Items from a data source
┄┄┄┄┄┄┄┄┄┄
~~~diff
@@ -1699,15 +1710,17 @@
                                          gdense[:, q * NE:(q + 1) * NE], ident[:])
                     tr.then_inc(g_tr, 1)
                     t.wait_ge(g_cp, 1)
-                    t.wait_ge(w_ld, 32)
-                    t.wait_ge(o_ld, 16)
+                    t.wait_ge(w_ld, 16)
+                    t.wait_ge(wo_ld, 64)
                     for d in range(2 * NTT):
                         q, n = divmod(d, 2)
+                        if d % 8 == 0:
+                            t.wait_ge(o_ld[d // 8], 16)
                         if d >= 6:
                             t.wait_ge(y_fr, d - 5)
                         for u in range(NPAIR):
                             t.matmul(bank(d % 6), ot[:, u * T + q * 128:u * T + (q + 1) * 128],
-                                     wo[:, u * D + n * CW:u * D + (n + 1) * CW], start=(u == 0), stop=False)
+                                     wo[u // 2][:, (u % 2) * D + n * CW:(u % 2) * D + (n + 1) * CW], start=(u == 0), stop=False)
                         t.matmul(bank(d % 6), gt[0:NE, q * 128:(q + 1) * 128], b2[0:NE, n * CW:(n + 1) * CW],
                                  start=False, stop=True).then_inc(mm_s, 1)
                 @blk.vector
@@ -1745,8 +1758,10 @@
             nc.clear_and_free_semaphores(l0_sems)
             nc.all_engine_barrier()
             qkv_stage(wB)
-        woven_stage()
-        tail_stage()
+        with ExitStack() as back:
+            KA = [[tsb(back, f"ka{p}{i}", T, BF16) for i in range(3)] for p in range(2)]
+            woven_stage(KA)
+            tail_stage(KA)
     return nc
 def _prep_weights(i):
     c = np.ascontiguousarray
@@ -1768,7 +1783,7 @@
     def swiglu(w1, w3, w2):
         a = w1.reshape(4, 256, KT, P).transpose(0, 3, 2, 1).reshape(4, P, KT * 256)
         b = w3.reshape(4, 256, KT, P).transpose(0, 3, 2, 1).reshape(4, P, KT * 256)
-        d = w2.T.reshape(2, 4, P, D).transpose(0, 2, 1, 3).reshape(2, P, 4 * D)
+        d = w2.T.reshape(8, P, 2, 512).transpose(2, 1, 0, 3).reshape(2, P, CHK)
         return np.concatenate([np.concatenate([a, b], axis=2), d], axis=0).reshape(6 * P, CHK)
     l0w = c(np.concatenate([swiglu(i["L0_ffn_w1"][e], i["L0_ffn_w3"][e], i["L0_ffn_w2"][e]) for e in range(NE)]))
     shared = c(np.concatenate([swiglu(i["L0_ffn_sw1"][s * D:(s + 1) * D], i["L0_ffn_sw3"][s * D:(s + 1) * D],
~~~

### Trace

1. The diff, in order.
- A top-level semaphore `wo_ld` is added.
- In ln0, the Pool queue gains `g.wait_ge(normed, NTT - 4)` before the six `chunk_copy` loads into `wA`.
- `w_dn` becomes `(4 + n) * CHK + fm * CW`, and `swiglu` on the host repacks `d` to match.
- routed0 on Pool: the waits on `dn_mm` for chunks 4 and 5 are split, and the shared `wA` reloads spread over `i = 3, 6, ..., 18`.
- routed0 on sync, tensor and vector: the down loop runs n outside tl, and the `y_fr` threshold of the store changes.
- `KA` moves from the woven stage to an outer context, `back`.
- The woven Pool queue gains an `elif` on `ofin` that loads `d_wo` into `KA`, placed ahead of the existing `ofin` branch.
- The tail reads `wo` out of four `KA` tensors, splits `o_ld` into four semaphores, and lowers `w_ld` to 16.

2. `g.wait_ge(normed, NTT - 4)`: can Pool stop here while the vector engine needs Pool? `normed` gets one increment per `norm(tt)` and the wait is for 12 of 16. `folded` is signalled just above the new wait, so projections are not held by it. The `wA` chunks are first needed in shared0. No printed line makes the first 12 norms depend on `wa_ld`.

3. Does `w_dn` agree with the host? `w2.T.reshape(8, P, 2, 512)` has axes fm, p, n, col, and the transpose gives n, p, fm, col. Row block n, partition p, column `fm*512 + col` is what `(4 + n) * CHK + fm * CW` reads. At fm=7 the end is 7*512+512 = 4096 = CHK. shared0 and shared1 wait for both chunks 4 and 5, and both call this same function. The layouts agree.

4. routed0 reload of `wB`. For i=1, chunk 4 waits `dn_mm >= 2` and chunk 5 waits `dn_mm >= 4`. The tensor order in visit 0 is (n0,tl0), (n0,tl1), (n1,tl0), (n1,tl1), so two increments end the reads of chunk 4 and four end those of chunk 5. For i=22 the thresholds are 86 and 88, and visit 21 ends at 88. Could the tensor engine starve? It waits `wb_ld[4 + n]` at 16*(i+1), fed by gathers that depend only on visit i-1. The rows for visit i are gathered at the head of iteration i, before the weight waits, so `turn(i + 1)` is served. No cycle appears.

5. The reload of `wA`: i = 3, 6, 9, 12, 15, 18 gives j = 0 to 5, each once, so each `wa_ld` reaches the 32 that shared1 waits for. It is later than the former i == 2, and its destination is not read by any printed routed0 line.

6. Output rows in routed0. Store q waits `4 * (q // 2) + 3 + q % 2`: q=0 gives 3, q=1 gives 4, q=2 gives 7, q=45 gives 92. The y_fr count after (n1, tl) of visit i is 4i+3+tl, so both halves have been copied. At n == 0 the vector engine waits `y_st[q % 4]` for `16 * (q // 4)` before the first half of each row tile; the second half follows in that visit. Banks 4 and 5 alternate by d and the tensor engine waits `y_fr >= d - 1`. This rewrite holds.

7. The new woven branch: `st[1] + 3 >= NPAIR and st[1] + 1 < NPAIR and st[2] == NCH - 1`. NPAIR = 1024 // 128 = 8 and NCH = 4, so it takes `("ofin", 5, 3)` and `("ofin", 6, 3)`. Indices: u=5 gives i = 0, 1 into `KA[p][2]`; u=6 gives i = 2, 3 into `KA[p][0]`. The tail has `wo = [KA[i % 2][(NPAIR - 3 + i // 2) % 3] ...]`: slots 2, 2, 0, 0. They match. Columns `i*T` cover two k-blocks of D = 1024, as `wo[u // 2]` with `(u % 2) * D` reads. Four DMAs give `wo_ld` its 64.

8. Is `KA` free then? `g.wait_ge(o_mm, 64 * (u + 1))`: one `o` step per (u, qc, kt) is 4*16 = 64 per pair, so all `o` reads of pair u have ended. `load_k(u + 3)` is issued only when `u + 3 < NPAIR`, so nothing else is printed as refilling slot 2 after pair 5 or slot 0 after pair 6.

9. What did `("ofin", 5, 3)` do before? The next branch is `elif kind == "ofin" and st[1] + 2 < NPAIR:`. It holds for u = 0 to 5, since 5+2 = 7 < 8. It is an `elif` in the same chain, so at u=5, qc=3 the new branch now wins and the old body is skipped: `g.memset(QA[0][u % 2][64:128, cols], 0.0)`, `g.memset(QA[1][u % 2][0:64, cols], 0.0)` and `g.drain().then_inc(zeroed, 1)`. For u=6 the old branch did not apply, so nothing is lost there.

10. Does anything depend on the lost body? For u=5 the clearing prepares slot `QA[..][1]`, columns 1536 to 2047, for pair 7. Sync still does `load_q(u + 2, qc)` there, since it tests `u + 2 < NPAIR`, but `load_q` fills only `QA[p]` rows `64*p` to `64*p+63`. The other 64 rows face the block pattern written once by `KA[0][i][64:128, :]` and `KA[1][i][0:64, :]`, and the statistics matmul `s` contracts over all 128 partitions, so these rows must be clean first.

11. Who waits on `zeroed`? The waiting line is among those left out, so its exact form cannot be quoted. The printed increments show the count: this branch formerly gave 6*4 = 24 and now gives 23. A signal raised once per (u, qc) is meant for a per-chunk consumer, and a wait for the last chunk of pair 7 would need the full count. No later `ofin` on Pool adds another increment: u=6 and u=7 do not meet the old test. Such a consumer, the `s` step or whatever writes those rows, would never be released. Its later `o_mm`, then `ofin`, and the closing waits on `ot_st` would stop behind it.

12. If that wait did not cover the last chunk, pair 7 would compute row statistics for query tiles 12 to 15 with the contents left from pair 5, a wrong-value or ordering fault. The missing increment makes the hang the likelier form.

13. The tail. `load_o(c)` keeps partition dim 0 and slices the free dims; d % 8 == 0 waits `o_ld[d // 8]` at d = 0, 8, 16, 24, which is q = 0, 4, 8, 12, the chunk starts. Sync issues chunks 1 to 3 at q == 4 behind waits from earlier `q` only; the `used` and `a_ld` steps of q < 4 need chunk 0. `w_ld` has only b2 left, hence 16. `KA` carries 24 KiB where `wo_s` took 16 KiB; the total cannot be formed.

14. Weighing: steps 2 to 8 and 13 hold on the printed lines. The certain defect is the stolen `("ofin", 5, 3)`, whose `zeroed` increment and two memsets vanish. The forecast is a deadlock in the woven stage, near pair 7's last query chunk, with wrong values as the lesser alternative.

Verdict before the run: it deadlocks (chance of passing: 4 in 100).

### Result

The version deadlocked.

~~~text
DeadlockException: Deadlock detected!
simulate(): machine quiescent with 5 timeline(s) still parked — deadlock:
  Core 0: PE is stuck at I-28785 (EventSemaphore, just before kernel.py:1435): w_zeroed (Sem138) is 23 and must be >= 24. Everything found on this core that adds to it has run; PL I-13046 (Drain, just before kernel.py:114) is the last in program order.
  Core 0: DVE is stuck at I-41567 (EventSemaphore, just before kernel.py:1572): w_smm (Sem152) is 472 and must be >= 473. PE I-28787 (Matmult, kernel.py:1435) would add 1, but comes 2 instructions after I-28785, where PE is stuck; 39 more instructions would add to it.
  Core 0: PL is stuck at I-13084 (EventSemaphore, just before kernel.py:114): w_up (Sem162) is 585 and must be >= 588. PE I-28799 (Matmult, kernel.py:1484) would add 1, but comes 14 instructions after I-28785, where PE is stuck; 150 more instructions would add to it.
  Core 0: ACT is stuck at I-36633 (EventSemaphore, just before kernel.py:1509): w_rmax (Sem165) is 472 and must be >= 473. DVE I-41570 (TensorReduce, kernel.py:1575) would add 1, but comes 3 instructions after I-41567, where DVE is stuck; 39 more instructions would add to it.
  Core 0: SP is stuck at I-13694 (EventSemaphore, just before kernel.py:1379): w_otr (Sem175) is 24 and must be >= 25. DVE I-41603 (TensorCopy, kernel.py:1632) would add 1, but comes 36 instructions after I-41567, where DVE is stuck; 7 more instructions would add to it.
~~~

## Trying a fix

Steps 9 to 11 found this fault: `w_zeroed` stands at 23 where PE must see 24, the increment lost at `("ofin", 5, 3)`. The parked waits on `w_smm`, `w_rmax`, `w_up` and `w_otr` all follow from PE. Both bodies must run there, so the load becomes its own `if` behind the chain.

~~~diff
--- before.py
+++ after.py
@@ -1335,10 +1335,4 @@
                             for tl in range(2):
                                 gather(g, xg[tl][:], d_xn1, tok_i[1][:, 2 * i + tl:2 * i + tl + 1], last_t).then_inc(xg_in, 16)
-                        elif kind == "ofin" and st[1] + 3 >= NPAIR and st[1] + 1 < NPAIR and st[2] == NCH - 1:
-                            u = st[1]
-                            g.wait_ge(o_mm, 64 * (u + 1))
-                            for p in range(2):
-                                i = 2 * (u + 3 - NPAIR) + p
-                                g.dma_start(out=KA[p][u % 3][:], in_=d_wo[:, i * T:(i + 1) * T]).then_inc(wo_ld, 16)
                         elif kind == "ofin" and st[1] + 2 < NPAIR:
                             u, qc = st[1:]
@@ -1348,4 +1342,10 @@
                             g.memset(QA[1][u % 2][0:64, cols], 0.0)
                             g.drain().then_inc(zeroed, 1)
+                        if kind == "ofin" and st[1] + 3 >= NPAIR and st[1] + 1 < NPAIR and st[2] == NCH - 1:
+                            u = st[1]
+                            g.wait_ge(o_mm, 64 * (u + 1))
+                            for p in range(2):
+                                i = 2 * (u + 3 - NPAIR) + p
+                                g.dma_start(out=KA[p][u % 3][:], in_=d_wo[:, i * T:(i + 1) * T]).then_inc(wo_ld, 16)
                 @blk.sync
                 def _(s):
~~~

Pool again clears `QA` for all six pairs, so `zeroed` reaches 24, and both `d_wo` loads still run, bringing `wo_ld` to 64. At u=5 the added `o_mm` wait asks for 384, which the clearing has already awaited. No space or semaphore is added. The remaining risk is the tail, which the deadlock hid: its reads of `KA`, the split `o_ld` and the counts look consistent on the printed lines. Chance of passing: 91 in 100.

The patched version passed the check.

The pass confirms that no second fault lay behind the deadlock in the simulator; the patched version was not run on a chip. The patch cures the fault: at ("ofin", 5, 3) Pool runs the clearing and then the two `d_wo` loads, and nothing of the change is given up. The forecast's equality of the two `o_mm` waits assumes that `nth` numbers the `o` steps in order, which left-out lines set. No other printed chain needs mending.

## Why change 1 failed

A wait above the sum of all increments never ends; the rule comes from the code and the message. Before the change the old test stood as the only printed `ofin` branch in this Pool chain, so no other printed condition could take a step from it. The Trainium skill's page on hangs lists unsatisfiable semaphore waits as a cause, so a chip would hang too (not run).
┄┄┄┄┄┄┄┄┄┄
- **TASK ITEM**: Check each line above for the string "queue" and return those that contain it.

- **ANSWER TO THIS PROBLEM**:
- In ln0, the Pool queue gains `g.wait_ge(normed, NTT - 4)` before the six `chunk_copy` loads into `wA`.
- The woven Pool queue gains an `elif` on `ofin` that loads `d_wo` into `KA`, placed ahead of the existing `ofin` branch.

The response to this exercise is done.